NOMBREUX DÉPASSEMENTS
Les particules fines sont suivies depuis une vingtaine d’années seulement, au Québec. En 2021, notre réseau de surveillance de la qualité de l’air comptait quelque 63 stations qui analysent la présence de différents contaminants. Pour les 49 stations qui mesurent les particules fines, nous avons comparé les moyennes annuelles.
On remarque que plusieurs stations de la Ville de Québec comptent parmi les moyennes les plus élevées.
Nous avons également constaté que les quantités de particules fines observées au Québec dans presque toutes les stations dépassent les lignes directrices l’Organisation mondiale de la santé (OMS). /
Ces lignes directrices ont été réajustées en 2021 à la lumière des nouvelles connaissances scientifiques, ce qui est une première depuis 2005. La moyenne annuelle recommandée de particules fines a ainsi été réduite de moitié, passant de 10 à 5 μg/ m3 (microgrammes par mètre cube).
Ce n’est toutefois pas une norme légale. «C’est une invitation à toujours viser des niveaux de polluants les plus faibles possibles», explique Audrey Smargiassi, chercheuse associée à l’INSPQ et experte de la qualité de l’air et ses effets sur la santé.
«On est loin [des cibles de l’OMS], mais des solutions sont à portée de main», poursuit Johanne Elsener, présidente de l’organisme Santé urbanité.
Et on le voit à Rouyn-Noranda avec les émissions d’arsenic ou encore à Québec avec la présence de nickel dans Limoilou, les Québécois sont de plus en plus préoccupés par la qualité de l’air qu’ils respirent.
La norme canadienne annuelle est de 8,8 μg/m3, depuis 2020. Mais la province la considère seulement comme «un objectif».
Avec 9,46 μg/m3, les concentrations de la station de l’école des Primevères dépassent la norme canadienne et sont près du double de celle de l’OMS.
PAS DE RÉVISION
Or le cabinet du ministre de l’Environnement du Québec nous confirme qu’aucune révision de la norme de particules fines n’est dans les plans pour le moment.
Il précise que le responsable est très souvent le chauffage au bois et qu’il revient aux municipalités d’intervenir.
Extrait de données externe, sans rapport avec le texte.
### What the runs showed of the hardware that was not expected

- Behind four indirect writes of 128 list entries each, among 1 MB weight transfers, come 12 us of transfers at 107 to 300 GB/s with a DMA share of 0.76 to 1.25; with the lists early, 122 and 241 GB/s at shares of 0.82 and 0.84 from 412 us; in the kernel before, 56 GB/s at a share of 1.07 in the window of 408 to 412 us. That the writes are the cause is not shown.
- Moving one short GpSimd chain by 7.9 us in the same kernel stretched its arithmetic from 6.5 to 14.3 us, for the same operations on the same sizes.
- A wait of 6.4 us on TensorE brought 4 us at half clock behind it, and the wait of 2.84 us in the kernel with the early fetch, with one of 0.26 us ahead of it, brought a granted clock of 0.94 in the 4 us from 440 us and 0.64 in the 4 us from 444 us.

Même s’il encourage cette démarche, il rappelle qu’il «faut être conscient de certaines réalités régionales et pour lesquelles le chauffage au bois est un moyen essentiel en temps froid».
«C’est un problème qu’on ne prend pas assez au sérieux, déplore Mme Elsener.
«Ça pourrait être davantage considéré dans nos choix collectifs concernant le transport, le chauffage, la production d’énergie et les changements climatiques», croit pour sa part le Dr Philippe Robert, de la direction de santé publique du CIUSSS de Capitale-Nationale.